Ah the 19inch CRTs. Moved a couple of those when I was a teenager going to LAN parties. Fun times.
I Absolutely Love this Case Style... Wish somebody would do something like this today, because I absolutely love(d) the Desktop formfactor. And with this case, you could choose what you wanted, so everyone was covered. Don't know if I would describe such a marvel of ingenuity as having a 'crisis', to be honest. I feel more like all others have one, if I must say.
This is pretty much one of my dream setups. The monitor really tops it off.
That’s a cool system, Compaq machines are always interesting to see! Can’t wait for more!
To bad HP took them over :(
I've had one of those, from 2006 to 2020. Got rid of that because the plastic frames started to fall apart. Very nice machine indeed! Thanks for keeping that in such a fine state!
That’s a pretty nifty concept to be able to switch from desktop to tower.

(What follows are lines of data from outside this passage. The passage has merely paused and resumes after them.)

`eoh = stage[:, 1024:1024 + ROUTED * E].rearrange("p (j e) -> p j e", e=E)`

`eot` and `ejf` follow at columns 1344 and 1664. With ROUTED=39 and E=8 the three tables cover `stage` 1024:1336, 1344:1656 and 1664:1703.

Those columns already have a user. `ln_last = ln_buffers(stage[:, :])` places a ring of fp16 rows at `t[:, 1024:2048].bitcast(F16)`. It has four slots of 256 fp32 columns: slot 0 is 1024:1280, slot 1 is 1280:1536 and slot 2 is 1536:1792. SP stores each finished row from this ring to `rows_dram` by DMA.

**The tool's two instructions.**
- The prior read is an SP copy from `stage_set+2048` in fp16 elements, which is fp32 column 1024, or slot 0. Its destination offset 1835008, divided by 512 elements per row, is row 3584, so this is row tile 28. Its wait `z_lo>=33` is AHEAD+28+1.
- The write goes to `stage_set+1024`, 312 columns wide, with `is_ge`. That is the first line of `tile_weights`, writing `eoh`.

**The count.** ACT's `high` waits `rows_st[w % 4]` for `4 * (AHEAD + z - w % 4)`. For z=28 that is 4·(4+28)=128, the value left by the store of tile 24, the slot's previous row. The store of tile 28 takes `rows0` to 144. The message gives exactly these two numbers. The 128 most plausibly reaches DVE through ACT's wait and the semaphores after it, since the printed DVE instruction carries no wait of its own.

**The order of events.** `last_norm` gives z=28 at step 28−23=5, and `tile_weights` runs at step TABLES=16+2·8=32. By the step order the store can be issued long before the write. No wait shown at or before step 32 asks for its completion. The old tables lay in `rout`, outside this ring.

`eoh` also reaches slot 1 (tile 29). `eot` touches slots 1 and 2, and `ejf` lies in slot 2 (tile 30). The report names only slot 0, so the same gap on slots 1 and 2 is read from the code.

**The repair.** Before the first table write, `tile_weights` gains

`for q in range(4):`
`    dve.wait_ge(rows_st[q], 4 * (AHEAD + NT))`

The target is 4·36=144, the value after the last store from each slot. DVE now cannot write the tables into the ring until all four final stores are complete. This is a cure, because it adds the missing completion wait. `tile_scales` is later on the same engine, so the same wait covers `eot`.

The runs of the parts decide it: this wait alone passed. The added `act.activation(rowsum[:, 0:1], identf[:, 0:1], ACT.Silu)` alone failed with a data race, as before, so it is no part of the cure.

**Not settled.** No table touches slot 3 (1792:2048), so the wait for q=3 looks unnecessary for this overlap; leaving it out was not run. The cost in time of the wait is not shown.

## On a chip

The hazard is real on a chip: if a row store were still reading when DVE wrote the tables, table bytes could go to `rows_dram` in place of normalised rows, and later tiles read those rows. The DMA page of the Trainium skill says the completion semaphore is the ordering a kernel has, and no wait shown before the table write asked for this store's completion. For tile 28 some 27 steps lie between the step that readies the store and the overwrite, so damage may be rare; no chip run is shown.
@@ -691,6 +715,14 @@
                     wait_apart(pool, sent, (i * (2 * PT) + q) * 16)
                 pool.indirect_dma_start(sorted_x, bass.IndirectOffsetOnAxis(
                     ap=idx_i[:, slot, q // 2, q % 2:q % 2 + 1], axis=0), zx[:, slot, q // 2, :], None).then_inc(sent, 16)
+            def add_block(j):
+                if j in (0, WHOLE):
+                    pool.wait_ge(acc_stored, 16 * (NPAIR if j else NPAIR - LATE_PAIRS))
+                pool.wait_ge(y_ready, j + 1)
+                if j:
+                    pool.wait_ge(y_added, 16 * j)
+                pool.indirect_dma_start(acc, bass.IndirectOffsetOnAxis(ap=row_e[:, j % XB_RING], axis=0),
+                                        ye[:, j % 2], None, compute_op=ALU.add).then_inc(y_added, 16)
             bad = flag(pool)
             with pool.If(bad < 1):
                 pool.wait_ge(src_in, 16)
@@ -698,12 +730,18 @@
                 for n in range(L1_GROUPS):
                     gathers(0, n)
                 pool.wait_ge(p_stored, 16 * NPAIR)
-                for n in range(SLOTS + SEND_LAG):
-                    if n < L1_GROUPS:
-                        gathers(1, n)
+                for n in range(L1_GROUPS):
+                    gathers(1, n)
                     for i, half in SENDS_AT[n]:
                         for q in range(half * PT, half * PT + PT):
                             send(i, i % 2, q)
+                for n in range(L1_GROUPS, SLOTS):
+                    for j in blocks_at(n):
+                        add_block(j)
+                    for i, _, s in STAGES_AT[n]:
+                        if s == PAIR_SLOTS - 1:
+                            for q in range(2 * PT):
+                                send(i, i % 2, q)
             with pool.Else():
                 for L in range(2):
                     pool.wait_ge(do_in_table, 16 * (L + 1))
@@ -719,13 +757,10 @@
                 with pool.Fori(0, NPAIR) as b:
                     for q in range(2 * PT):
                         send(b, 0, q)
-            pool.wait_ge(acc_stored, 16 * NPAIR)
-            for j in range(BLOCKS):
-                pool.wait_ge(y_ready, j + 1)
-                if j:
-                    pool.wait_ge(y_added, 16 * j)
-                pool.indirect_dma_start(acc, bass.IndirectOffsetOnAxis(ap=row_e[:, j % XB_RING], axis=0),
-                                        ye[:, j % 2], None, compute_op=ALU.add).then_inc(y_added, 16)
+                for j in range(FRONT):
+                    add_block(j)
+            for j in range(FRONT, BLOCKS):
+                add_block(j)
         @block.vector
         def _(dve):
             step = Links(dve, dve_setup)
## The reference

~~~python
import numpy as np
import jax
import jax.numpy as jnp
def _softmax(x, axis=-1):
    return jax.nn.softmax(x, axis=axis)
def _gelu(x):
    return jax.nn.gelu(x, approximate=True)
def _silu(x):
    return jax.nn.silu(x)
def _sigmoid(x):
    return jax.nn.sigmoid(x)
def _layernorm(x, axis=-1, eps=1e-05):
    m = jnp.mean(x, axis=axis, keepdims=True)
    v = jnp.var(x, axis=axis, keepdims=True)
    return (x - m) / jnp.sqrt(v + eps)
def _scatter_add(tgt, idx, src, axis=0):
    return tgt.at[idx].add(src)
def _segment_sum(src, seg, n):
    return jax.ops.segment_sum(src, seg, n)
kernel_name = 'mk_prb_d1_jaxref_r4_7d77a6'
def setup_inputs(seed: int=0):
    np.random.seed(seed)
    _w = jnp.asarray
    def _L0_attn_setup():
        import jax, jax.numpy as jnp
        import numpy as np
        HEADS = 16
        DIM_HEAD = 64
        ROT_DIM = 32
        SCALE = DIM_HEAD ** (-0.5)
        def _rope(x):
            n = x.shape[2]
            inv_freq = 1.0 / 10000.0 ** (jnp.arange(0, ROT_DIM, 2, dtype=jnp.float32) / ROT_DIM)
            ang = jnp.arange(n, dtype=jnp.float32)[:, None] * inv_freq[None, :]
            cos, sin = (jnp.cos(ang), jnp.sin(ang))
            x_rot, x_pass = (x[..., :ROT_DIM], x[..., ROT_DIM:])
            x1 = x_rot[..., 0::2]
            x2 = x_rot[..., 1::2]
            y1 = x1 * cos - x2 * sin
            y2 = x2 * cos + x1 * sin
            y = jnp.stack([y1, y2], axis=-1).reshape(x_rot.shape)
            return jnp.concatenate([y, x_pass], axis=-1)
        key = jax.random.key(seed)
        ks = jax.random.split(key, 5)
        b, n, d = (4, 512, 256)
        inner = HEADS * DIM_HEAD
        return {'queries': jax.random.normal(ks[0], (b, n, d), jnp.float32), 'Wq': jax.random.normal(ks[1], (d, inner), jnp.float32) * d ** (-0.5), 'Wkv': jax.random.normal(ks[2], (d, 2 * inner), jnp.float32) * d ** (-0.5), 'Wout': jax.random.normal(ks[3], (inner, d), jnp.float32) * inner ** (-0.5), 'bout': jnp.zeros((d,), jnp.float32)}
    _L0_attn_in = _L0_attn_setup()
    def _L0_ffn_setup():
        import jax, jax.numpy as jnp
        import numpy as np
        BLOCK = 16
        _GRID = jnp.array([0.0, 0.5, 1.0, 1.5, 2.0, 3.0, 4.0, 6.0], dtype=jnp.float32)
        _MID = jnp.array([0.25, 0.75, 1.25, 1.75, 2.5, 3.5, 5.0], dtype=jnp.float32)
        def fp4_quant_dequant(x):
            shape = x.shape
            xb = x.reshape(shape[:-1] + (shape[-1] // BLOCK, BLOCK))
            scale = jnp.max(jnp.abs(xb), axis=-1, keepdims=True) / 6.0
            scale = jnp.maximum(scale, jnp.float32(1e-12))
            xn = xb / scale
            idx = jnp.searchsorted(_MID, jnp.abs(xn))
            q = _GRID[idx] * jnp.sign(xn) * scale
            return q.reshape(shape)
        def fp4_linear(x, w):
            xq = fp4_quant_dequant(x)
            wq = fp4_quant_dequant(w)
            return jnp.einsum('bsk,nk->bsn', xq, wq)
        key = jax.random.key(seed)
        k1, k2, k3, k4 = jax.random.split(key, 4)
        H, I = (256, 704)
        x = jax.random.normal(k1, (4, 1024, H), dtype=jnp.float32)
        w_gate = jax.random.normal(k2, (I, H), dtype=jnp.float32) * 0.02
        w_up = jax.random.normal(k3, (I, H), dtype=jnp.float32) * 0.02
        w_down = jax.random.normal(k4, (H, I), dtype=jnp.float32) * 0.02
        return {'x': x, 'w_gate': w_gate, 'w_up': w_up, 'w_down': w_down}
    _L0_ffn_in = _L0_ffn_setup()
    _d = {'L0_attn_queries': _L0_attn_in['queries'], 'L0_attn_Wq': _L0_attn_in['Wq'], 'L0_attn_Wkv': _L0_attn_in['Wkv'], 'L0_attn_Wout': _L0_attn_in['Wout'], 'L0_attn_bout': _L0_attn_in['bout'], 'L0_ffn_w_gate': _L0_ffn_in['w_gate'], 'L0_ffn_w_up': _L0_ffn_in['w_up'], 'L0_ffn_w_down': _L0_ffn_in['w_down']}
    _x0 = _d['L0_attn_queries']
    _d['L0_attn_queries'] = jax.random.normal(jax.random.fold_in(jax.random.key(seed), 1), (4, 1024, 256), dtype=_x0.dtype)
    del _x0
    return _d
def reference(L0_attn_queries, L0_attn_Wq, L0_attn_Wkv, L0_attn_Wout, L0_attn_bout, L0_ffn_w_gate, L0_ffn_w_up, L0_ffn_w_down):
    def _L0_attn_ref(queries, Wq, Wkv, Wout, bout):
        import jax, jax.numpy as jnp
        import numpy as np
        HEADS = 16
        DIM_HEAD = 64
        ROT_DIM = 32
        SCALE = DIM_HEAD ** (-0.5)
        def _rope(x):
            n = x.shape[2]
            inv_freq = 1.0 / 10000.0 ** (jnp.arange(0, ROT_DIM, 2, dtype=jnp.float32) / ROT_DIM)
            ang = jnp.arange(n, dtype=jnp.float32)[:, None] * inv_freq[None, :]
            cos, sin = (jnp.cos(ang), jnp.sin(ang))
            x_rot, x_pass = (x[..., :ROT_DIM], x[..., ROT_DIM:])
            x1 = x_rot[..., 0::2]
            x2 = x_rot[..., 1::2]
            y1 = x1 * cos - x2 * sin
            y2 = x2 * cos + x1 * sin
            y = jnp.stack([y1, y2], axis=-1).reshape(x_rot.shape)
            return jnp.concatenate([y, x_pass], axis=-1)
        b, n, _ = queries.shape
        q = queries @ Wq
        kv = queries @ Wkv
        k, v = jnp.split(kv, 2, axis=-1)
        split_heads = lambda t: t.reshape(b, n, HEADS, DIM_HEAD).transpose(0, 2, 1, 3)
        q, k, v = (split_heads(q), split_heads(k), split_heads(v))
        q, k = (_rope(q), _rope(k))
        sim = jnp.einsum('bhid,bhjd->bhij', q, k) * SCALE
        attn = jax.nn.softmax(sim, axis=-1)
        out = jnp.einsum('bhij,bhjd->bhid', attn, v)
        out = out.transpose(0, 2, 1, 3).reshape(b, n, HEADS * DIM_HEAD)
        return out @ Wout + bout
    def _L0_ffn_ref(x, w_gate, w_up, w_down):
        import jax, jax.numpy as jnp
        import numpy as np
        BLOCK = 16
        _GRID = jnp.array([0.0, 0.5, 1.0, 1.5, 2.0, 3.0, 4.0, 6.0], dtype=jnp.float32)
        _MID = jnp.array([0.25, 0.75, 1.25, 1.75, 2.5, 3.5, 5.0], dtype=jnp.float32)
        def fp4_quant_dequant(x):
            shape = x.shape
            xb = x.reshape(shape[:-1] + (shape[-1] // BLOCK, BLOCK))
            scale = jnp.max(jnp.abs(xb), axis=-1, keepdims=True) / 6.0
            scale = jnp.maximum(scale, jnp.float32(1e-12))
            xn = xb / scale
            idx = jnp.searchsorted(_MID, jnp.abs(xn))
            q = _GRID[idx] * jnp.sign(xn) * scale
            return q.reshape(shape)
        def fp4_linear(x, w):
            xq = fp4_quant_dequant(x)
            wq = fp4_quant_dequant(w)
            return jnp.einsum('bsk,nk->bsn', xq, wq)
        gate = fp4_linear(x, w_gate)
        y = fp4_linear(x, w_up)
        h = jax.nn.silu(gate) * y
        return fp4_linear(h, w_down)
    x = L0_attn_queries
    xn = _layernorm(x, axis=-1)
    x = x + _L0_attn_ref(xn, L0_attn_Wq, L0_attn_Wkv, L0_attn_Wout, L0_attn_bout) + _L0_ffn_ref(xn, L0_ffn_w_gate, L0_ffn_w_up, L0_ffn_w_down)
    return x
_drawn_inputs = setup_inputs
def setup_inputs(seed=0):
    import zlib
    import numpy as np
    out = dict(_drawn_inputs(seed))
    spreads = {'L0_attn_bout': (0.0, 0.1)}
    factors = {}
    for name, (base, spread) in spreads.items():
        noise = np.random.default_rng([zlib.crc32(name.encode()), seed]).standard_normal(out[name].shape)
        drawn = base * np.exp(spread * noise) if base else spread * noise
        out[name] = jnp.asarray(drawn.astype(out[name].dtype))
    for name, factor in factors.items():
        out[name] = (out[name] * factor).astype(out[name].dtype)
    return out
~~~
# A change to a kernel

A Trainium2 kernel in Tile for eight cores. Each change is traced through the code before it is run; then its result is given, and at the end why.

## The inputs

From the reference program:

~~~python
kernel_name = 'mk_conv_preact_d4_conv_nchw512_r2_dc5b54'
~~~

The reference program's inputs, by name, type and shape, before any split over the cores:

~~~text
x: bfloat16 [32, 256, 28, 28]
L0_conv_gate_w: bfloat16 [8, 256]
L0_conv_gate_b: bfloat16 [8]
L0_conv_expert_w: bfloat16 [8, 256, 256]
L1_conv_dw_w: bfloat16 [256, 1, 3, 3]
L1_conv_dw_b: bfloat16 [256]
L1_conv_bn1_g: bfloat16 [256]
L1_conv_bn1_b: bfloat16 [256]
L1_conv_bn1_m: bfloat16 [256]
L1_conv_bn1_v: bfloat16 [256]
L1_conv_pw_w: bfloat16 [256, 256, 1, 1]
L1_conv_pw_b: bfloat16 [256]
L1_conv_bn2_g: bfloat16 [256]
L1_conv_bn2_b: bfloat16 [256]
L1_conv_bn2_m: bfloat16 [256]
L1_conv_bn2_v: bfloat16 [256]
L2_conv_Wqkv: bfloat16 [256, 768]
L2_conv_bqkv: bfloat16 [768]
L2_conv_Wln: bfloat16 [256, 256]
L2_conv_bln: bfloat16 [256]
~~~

OTOH, I’d argue that a CRT monitor would make it more period specific, though.
The Deskpro EP series was actually available with a flat-panel monitor called the TFT5000. But yeah, I think most people would have opted for the CRT option.
@@eddiehimself ok but people can almost never buy any thin monitor for insane high price or for unreleased.
Thank you for this very nice video on a great Compaq computer ! Perhaps you could do also a review on a legendary workstation of the mid/late 90s : the HP Kayak. Those are absolutely great in terms of external and internal design, are often equipped with dual-CPU (usually P2 or P3)... That would be a great show on your channel !!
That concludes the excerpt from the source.